The moment when it clicks

Standard

There are moments when something suddenly clicks. Something that appeared to be veiled and impossible to understand suddenly becomes intelligible and clear. It is a very astonishing moment that occasionally happens when we study something. My understanding of my own learning of a particular subject—whether it be a tool or a domain—is that it happens gradually. I add pieces to the puzzle and over time a more complete picture evolves. It can be a tedious affair. Sudden insight, as if passing through a door that unexpectedly opens, does not happen to me a lot.

Yet last week I had such a moment. I had been toying around with Kibana during the last couple of weeks, but without a lot of success. We use Kibana to sift through the logging that is generated in the production environment. We try to gather relevant statistics, signals through the aggregation of the data that is logged. I personally think the tester should familiarize himself with the usage of logs to analyze what is going on in production. The data gathered can inform testing, can tell him about the actual usage of the product and can reveal risk and help him direct his testing.

So, since our team uses Kibana (Kibana 3, to be precise), I felt like I had no excuse to dodge that bullet. I probably could have gotten away with avoiding looking at the logging. In my team there are at least two engineers who regularly look at the dashboards and I could have left it up to them to monitor the production environment and perhaps do some requests for me. But I personally wanted to get more out of monitoring and so I had to try to tackle the Elastic Stack.

For weeks I struggled with the Kibana dashboard. The queries and filtering seemed counter-intuitive and the results almost random. The creation of rows and panels (the layout of the dashboard) baffled me. It was my first encounter with Log4j and Tomcat logging and my inexperience with many of the parts of the Elastic Stack caused frustration. I would spend a couple of hours creating some queries but never ended up with the right result. The Elastic query DSL just failed to make a logical connection in my head. I looked up tutorials and some instructions videos on Youtube, but I did not advance. It was like knocking at the same door all the time to find it shut tight.

And last week the door suddenly opened. In the matter of an hour I went from hitting keys in frustration to freely and joyfully playing around with the tool. I do not think there is a single thing that unlocked the door, but in retrospect there are some things that helped. I’d like to offer a quick examination of those things.

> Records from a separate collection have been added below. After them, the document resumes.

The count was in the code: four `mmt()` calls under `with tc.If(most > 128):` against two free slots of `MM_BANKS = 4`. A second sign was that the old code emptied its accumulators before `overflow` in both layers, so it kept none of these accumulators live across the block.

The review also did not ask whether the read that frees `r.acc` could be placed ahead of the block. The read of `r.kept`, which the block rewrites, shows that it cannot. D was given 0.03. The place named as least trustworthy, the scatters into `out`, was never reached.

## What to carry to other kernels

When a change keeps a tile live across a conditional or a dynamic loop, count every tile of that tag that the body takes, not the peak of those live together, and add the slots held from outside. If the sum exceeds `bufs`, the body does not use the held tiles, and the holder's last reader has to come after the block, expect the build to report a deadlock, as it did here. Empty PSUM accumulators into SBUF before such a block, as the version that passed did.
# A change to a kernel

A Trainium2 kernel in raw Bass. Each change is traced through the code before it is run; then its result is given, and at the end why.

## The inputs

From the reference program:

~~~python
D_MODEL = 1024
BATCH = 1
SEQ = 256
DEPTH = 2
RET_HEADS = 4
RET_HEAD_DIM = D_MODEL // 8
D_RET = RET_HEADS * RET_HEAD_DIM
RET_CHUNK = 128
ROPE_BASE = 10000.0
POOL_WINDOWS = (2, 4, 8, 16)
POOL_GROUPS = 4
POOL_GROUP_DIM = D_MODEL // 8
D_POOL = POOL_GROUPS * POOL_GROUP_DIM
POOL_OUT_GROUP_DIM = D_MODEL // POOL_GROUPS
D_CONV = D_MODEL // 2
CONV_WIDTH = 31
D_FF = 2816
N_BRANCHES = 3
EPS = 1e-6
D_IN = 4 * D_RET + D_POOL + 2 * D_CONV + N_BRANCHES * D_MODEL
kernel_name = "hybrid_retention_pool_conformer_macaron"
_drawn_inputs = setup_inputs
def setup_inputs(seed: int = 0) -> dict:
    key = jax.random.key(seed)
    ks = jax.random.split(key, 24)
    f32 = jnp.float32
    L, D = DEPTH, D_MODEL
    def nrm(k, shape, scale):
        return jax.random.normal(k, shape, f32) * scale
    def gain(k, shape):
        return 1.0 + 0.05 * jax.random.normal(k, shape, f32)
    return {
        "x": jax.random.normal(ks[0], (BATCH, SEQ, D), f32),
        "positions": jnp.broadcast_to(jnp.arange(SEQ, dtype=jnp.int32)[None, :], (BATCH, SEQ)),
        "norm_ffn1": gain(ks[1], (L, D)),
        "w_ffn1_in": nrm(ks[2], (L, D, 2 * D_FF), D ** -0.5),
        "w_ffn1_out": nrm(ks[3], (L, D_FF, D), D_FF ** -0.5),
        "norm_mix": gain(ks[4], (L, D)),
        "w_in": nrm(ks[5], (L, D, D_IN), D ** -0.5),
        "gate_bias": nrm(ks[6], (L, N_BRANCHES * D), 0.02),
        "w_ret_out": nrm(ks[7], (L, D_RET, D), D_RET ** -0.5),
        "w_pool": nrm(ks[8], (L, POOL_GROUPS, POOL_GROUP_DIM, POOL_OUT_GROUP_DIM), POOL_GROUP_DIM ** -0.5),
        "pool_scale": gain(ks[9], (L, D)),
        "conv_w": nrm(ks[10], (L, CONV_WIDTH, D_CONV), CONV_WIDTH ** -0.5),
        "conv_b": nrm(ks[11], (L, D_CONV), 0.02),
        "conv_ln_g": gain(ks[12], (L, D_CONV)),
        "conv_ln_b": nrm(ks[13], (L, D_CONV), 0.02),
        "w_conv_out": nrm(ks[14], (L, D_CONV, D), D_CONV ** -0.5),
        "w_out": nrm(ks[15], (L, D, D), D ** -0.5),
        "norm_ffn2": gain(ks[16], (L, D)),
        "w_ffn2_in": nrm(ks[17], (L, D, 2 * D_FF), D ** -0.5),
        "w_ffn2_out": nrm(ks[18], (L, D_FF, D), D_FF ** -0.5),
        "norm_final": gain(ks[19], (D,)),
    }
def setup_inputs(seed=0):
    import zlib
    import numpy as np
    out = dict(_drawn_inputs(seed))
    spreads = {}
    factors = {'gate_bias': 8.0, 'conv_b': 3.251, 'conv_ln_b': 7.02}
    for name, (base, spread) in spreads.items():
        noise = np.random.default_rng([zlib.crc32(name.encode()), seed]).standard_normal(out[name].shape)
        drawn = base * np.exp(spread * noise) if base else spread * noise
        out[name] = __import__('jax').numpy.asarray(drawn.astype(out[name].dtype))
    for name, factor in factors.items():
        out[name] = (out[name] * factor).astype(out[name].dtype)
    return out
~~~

First off, last week, I set myself a small, well-defined Kibana task, caused by the following. My team uses a Grafana dashboard to keep track of the errors that are generated in the production environment. The dashboard is shown on a wide screen television that is on all the time. Errors appear on our dashboard but it seems that we pay only marginal attention to them. The lack of interest that I noticed is a common one. It is the same lack of interest that can be observed when putting the results of flaky automated tests on a dashboard. Over time, the lack of trust in the results of these tests causes a kind of boredom, the shutting out of the false alarm. Since the Grafana dashboard does not facilitate the splitting up of the errors by root cause but Kibana does, my only task was to split up the errors by root cause and therewith increase our insight in the errors. This task was within my reach. The fact that there were some examples, created by other teams, readily available also helped.

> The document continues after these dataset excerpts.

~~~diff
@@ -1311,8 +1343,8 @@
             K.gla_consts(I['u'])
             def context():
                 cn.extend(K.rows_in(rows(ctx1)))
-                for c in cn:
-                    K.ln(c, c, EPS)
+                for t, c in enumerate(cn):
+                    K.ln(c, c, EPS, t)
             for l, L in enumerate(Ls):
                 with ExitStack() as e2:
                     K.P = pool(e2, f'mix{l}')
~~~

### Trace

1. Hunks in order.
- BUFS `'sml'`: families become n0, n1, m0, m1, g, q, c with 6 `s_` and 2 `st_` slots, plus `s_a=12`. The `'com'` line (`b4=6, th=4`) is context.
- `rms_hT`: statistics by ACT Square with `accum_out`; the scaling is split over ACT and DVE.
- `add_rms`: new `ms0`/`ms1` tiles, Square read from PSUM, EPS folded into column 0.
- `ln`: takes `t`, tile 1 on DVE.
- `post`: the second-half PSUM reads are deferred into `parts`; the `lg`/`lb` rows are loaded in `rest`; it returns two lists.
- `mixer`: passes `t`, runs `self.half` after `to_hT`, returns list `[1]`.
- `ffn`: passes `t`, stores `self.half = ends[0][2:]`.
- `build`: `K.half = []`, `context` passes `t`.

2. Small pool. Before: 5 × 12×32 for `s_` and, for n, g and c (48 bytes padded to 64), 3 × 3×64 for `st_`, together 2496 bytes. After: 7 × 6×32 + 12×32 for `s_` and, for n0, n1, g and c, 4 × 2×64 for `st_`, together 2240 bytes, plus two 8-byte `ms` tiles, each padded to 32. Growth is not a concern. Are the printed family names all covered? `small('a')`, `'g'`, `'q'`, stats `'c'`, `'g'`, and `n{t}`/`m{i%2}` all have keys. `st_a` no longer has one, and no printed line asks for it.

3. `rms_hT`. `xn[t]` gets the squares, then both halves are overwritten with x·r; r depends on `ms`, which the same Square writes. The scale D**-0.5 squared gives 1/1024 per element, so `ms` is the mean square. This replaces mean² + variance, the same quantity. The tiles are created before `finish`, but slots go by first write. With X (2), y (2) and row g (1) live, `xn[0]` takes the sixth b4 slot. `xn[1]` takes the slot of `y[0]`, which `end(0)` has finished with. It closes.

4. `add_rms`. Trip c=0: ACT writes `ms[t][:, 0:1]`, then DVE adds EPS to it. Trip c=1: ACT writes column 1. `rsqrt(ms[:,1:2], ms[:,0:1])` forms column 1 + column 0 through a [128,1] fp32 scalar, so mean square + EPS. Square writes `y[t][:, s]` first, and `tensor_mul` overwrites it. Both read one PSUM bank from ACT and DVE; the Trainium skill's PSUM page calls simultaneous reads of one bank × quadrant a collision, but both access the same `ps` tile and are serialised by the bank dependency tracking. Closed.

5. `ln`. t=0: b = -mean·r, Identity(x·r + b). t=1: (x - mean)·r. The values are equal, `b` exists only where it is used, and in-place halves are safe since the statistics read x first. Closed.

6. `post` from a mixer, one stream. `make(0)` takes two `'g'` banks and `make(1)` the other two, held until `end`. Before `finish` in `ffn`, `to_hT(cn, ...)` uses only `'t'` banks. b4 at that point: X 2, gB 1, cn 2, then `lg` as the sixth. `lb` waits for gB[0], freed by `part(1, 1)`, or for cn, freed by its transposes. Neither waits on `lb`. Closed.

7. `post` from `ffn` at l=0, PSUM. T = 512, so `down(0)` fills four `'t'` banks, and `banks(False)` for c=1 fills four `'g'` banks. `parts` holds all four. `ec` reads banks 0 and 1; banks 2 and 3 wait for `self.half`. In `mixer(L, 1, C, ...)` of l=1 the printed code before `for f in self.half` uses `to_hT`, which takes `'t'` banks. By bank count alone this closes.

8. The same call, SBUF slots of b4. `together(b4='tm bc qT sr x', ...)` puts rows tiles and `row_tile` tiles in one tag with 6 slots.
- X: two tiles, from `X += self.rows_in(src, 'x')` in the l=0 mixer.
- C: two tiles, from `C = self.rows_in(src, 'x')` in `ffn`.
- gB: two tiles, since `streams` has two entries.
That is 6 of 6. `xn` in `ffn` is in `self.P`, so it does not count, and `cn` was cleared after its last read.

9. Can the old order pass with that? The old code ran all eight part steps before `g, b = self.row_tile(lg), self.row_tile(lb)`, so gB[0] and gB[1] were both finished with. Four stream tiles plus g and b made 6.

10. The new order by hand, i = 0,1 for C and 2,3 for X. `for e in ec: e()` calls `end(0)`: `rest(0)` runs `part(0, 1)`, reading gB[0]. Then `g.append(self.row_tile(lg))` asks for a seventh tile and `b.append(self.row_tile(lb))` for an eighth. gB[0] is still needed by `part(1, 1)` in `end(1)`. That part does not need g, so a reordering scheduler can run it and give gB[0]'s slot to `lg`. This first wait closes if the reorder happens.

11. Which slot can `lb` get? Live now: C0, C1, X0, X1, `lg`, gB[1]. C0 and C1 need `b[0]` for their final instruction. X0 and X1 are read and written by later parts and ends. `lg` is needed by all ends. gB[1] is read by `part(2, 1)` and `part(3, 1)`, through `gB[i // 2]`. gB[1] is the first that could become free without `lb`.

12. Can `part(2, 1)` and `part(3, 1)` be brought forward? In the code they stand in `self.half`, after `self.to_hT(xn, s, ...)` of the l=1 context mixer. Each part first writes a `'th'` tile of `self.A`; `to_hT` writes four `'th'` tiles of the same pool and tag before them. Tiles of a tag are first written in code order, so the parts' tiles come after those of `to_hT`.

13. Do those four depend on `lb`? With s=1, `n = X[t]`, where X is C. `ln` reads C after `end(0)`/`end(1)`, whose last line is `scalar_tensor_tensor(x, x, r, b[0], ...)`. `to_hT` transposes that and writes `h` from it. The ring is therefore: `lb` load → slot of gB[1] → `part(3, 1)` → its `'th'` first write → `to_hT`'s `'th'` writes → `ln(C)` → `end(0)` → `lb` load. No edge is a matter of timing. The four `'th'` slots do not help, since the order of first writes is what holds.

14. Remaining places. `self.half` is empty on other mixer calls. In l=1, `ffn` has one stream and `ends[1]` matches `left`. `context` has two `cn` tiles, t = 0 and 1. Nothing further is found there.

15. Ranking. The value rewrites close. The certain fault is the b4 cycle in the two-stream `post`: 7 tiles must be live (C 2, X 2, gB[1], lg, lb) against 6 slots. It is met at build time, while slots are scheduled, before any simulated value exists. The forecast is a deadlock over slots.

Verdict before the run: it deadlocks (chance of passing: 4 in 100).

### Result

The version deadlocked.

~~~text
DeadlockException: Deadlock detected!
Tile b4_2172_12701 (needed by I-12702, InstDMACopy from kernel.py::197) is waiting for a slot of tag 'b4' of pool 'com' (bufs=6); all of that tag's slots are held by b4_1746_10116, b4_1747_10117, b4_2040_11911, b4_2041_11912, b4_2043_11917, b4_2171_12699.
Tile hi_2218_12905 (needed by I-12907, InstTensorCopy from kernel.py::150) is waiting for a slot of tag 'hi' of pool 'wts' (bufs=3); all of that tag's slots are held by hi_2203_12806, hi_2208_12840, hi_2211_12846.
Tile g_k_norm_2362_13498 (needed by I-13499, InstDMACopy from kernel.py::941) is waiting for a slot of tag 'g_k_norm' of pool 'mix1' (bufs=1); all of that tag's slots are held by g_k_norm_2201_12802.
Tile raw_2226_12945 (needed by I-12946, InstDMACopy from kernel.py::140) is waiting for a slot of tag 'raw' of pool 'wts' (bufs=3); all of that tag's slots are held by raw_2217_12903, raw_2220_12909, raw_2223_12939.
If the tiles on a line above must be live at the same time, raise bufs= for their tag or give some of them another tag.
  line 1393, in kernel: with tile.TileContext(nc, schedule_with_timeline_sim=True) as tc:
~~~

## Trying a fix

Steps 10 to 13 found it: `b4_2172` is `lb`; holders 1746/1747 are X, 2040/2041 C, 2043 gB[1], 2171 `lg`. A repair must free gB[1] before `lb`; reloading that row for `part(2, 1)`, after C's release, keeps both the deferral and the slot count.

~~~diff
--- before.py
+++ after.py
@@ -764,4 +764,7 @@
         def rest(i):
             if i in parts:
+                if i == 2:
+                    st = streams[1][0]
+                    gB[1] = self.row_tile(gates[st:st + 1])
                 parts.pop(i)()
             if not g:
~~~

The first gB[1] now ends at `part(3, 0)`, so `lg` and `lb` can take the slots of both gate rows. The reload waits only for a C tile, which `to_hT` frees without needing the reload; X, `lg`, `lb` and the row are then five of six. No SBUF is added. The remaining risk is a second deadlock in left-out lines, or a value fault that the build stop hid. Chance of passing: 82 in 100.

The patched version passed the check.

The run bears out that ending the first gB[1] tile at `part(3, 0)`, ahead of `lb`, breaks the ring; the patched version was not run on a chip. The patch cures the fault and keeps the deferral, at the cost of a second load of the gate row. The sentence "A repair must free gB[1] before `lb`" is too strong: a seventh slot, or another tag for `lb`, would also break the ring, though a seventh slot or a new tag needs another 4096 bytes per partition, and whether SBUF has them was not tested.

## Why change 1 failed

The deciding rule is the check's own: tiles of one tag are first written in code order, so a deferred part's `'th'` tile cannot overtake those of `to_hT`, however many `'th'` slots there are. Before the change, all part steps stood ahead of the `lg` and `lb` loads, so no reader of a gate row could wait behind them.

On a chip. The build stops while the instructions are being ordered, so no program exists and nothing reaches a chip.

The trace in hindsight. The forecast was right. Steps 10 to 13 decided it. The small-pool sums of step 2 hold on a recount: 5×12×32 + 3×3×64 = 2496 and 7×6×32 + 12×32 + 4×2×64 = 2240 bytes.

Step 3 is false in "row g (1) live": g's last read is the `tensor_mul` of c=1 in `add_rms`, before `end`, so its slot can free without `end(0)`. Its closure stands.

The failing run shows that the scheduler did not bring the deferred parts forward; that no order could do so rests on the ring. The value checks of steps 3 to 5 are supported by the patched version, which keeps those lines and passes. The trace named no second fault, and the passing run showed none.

Second, I finally took the time to notice the things that were going on in the Kibana dashboard. I should have paid attention to them long ago, but I think my frustration got in the way. For example; it is pretty easy to create a query in Kibana that will run indefinitely. Setting the scope of the query to a large number of days can do that for you. It will leave you guessing endlessly about the flakiness of your query unless you notice the tiny, tiny progress indicator running in the right upper corner of the panel.

Also, different panels of the dashboard will react differently to the results of the query. The table panel, which shows a paginated table of records matching your query, can show results pretty quickly, but a graph potentially takes a lot of time to build up. This seems downright obvious and yet understanding this dynamic takes away a lot of the frustration of working with a Kibana dashboard. It is a delicate tool and you have to think through each query in terms of performance.

Thirdly, I think determination also contributed to the click moment. I desperately wanted to win the battle against Kibana and I wanted to take away some of fuziness of the dashboard. Last week I noticed a difference between the number of errors as shown in the Grafana dashboard and the number of errors (for the same time period) as gathered from Kibana. So there was a bug in our dashboard. Then I knew for certain that Kibana can serve as a testing tool. Once I was fully aware of its potential, I knew there was only one way forward.